A síndrome de ablefaron-macrostomia (Ablepharon macrostomia syndrome) é uma displasia ectodérmica rara, relatada pela primeira vez em 1977. Caracteriza-se por restrição da formação palpebral, alargamento da comissura labial (macrostomia), microtia, pele frouxa, cabelos esparsos, anomalias urogenitais e retardo do crescimento.

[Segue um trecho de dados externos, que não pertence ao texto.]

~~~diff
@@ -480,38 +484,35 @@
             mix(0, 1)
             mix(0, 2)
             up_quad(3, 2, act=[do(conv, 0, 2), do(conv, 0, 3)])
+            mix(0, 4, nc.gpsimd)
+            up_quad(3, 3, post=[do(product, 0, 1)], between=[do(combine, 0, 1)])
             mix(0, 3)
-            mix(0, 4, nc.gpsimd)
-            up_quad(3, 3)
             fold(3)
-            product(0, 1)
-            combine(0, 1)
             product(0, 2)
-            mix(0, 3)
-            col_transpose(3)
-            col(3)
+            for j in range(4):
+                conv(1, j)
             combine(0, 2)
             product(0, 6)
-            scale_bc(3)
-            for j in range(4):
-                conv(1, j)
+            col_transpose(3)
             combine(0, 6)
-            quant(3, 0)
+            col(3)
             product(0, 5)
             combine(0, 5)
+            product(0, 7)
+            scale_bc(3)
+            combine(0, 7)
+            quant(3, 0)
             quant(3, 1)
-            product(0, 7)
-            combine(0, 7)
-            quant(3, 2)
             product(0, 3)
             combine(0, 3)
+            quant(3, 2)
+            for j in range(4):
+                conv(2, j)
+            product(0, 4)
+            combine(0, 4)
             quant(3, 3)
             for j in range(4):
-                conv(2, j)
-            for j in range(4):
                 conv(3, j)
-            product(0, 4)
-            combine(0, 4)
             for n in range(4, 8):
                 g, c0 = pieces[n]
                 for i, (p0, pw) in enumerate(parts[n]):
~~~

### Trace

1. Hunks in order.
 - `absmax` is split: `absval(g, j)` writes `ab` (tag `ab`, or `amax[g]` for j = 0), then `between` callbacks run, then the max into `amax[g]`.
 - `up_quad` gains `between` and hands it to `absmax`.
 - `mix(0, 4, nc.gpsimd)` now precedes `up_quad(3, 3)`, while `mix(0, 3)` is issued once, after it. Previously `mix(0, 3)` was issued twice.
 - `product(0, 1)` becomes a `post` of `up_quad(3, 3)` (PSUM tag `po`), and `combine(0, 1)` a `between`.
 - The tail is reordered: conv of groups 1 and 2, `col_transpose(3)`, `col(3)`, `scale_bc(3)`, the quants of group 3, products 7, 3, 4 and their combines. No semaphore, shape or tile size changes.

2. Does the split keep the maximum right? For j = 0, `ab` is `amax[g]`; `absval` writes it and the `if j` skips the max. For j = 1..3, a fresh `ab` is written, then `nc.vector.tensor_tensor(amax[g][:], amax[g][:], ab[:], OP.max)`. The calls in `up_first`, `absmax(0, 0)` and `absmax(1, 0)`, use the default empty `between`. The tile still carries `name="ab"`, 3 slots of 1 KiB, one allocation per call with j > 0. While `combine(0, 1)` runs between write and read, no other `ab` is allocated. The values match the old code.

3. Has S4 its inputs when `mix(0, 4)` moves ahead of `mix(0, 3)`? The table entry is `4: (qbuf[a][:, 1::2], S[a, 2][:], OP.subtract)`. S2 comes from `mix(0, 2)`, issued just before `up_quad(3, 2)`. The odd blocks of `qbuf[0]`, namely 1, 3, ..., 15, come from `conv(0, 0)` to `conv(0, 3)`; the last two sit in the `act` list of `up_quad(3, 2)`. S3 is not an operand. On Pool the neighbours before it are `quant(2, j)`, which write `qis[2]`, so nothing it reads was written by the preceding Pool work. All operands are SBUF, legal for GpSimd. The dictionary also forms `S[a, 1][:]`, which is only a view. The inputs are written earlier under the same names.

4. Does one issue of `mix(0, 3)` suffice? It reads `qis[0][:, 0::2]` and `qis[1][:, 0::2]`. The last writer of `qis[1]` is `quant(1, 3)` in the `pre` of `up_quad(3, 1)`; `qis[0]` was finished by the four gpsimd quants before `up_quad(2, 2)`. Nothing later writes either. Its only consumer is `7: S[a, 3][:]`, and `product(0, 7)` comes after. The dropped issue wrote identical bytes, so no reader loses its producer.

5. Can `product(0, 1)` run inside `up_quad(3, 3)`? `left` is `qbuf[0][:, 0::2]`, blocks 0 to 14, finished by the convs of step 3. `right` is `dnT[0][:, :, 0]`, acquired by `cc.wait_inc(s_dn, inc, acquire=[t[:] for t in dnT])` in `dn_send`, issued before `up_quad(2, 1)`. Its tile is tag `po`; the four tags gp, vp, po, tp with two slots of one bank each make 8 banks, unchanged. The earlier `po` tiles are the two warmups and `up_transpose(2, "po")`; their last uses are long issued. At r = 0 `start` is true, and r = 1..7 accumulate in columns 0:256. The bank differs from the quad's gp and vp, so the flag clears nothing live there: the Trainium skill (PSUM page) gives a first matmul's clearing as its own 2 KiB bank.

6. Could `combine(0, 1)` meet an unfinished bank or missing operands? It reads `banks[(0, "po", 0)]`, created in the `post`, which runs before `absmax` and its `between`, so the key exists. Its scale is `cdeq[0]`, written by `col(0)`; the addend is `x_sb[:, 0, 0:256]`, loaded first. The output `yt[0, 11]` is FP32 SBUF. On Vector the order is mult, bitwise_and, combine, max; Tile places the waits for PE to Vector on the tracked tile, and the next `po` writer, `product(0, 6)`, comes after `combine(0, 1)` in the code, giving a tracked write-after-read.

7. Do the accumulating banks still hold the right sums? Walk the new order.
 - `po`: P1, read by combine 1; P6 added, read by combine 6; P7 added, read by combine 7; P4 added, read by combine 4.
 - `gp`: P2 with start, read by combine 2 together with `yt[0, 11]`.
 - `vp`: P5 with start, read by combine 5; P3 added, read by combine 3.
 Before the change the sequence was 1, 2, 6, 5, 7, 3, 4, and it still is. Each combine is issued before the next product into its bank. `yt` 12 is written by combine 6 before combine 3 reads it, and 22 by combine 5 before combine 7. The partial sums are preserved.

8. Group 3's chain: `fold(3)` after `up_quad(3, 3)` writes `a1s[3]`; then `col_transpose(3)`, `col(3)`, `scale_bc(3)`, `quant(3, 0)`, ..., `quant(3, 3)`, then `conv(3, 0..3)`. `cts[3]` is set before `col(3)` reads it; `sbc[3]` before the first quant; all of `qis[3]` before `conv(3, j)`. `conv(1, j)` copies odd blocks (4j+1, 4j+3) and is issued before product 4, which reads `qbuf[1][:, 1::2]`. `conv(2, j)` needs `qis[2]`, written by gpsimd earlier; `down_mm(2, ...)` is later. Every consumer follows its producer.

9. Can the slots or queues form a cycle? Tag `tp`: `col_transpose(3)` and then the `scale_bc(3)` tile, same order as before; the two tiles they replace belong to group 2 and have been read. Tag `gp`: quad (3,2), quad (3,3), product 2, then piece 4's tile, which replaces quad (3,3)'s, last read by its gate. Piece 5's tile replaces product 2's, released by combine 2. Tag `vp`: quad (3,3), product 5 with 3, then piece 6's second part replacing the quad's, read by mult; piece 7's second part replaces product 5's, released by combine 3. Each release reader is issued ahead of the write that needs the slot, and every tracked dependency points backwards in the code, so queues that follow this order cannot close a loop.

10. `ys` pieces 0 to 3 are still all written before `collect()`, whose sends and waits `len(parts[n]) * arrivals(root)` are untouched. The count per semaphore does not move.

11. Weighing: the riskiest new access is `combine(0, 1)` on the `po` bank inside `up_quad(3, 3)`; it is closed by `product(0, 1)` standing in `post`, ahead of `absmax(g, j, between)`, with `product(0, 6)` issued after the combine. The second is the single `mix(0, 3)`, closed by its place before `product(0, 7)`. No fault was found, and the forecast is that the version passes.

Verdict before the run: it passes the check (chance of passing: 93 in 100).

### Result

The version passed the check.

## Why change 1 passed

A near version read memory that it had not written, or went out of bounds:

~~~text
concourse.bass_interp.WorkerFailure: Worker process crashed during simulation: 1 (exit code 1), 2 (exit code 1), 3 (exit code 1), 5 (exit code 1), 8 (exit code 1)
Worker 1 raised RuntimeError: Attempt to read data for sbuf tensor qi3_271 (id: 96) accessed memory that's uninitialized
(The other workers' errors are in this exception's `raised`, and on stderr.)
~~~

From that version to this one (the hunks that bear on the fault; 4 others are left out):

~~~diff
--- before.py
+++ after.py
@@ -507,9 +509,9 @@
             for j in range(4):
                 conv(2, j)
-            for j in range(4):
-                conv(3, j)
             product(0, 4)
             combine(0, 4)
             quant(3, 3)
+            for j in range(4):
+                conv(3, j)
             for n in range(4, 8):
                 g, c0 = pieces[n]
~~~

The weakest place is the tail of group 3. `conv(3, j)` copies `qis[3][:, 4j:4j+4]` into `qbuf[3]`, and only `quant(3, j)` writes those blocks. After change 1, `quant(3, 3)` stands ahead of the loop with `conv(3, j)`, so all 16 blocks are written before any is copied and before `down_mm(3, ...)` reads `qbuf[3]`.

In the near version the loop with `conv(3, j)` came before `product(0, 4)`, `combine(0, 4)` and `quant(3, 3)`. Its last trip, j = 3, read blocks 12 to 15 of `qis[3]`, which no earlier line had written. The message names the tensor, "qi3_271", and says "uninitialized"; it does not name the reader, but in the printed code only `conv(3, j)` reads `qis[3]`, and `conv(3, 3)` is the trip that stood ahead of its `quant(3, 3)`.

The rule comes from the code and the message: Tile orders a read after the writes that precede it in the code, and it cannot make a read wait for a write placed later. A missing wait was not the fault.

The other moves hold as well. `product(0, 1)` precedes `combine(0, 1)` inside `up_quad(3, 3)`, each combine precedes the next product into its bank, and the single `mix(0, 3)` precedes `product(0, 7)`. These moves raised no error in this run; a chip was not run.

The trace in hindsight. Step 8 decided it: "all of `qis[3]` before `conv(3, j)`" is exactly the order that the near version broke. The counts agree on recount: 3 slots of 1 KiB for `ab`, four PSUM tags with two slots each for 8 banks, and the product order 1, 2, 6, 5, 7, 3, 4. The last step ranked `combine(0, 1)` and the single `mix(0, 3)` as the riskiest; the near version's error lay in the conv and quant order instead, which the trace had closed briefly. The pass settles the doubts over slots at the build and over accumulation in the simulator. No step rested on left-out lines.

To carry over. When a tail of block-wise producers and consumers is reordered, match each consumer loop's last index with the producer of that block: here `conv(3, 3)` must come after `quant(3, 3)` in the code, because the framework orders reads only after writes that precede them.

O termo “ablefaron” é estritamente um equívoco. Nesta síndrome, o desenvolvimento palpebral não está completamente ausente, mas sim “restrito”, com persistência da junção mucocutânea nas margens palpebrais superior e inferior. Hornblass e Reifler (1985) propuseram que os achados palpebrais nesta síndrome deveriam ser considerados como microblefaro [3].
Existem apenas cerca de 20 casos relatados na literatura. Os sintomas oculares e orais são evidentes ao nascimento e podem ser detectados por ultrassonografia pré-natal. A função cognitiva e a expectativa de vida geralmente não são afetadas, mas a ceratopatia não tratada pode levar a deficiência visual ao longo da vida.
A maioria dos casos ocorre por mutação esporádica (isolada). No entanto, também há relatos de herança autossômica dominante, com casos confirmados de transmissão entre pai e filha.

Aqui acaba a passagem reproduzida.